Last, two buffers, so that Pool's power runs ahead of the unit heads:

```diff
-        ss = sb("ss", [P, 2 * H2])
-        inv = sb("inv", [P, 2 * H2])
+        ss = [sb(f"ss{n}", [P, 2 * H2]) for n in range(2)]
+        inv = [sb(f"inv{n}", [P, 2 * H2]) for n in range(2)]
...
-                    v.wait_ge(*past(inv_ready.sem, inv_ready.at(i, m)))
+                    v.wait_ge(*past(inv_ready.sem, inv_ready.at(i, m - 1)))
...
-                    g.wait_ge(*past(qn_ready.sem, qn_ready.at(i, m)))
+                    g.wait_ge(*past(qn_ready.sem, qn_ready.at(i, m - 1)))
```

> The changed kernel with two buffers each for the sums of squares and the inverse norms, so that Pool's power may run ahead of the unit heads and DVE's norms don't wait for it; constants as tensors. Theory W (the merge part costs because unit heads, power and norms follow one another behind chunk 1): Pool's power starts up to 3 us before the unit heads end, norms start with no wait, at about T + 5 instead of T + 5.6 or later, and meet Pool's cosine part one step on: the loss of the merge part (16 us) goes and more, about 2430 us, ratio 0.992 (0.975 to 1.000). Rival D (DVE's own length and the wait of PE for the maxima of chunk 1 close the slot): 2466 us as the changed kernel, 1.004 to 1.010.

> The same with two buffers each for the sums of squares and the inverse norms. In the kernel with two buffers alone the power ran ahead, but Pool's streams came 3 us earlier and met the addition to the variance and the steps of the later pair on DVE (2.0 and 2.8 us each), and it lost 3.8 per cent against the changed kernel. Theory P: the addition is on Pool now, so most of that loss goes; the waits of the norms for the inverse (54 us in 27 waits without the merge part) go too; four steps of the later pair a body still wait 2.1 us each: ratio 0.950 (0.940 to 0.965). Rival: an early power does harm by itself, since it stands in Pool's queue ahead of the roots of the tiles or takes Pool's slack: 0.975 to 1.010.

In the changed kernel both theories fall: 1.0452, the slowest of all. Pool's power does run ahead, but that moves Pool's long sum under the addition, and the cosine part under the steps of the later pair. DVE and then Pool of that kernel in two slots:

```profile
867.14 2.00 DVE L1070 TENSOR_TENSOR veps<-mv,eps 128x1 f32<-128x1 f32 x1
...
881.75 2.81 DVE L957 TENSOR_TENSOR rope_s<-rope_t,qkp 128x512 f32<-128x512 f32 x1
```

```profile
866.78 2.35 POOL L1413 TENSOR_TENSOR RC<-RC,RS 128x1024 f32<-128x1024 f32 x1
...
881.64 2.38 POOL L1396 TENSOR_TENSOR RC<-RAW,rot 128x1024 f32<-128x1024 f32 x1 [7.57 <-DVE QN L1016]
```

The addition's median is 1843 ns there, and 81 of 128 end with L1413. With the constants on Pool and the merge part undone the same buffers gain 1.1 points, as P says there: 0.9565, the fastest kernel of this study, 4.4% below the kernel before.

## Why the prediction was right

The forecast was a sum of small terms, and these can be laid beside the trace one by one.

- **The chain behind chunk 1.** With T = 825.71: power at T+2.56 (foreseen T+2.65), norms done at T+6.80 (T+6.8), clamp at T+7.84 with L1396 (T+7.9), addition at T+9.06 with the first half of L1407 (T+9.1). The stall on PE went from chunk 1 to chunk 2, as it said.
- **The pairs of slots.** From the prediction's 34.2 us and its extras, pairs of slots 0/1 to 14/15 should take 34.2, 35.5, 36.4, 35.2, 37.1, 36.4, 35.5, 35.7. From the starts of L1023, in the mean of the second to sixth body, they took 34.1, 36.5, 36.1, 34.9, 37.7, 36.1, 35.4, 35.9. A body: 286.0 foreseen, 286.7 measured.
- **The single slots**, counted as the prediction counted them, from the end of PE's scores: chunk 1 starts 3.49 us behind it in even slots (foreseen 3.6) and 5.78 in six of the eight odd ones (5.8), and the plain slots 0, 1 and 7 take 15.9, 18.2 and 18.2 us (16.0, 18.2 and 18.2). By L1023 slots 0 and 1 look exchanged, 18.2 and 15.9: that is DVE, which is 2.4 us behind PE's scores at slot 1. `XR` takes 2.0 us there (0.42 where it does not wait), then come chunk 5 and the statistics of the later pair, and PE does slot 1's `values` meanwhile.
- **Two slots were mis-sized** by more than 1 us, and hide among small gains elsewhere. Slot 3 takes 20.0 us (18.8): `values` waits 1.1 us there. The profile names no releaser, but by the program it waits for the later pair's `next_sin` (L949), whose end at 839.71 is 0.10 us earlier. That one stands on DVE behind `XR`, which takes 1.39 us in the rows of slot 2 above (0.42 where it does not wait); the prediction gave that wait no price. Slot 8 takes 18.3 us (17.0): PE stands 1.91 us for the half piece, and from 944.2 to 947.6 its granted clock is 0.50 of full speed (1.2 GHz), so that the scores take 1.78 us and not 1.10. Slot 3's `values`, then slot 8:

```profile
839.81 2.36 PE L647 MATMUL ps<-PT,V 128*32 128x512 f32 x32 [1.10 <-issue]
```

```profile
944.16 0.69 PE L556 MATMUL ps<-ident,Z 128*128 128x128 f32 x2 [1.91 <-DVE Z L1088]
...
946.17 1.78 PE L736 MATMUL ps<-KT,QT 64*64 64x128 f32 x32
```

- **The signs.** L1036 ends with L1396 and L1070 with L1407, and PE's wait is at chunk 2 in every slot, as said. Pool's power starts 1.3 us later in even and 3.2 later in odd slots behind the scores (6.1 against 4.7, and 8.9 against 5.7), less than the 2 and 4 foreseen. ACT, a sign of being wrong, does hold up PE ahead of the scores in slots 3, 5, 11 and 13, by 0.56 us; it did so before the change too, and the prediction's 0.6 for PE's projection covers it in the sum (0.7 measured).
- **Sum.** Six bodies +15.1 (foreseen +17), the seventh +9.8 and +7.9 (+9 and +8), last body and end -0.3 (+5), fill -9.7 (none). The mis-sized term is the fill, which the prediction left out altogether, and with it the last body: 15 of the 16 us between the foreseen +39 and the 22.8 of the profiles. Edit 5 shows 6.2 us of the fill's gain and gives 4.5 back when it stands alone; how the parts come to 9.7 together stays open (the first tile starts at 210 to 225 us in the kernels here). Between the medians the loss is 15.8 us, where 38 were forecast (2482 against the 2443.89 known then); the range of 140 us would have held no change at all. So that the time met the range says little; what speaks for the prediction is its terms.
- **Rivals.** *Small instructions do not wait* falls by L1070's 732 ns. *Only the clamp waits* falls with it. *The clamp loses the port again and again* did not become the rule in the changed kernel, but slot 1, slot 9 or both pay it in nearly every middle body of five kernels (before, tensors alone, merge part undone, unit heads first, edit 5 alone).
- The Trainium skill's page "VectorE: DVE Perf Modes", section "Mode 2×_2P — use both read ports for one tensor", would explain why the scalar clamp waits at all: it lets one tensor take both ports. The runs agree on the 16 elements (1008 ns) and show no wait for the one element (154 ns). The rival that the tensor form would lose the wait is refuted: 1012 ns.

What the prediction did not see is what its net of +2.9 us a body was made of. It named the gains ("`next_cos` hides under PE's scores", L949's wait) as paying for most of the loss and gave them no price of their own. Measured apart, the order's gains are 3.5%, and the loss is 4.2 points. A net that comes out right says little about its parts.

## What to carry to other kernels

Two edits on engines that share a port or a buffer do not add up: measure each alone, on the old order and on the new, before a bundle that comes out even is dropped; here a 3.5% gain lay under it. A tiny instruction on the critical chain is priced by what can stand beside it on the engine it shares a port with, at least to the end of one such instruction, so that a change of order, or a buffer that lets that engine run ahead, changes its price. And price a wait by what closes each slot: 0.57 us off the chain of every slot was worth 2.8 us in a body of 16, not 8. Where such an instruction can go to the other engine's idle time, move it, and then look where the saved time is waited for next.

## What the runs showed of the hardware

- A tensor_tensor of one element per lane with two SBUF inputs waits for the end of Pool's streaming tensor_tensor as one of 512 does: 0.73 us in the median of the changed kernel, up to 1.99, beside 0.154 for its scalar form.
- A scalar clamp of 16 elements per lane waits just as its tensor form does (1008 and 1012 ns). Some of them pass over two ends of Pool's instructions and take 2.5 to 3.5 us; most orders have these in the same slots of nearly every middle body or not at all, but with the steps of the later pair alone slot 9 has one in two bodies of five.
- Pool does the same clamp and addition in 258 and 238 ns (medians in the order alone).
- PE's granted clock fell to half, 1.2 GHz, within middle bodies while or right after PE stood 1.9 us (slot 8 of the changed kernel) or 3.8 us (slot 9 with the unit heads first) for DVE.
◆ ◆ ◆ ◆ ◆
- [What needs to be done]:
Each line from the first line of the listing through the line containing "1.004 to 1.010." must be set down exactly; no other line belongs in the answer.

- [Solution for this exercise]:
Last, two buffers, so that Pool's power runs ahead of the unit heads:

```diff
-        ss = sb("ss", [P, 2 * H2])
-        inv = sb("inv", [P, 2 * H2])
+        ss = [sb(f"ss{n}", [P, 2 * H2]) for n in range(2)]
+        inv = [sb(f"inv{n}", [P, 2 * H2]) for n in range(2)]
...
-                    v.wait_ge(*past(inv_ready.sem, inv_ready.at(i, m)))
+                    v.wait_ge(*past(inv_ready.sem, inv_ready.at(i, m - 1)))
...
-                    g.wait_ge(*past(qn_ready.sem, qn_ready.at(i, m)))
+                    g.wait_ge(*past(qn_ready.sem, qn_ready.at(i, m - 1)))
```

> The changed kernel with two buffers each for the sums of squares and the inverse norms, so that Pool's power may run ahead of the unit heads and DVE's norms don't wait for it; constants as tensors. Theory W (the merge part costs because unit heads, power and norms follow one another behind chunk 1): Pool's power starts up to 3 us before the unit heads end, norms start with no wait, at about T + 5 instead of T + 5.6 or later, and meet Pool's cosine part one step on: the loss of the merge part (16 us) goes and more, about 2430 us, ratio 0.992 (0.975 to 1.000). Rival D (DVE's own length and the wait of PE for the maxima of chunk 1 close the slot): 2466 us as the changed kernel, 1.004 to 1.010.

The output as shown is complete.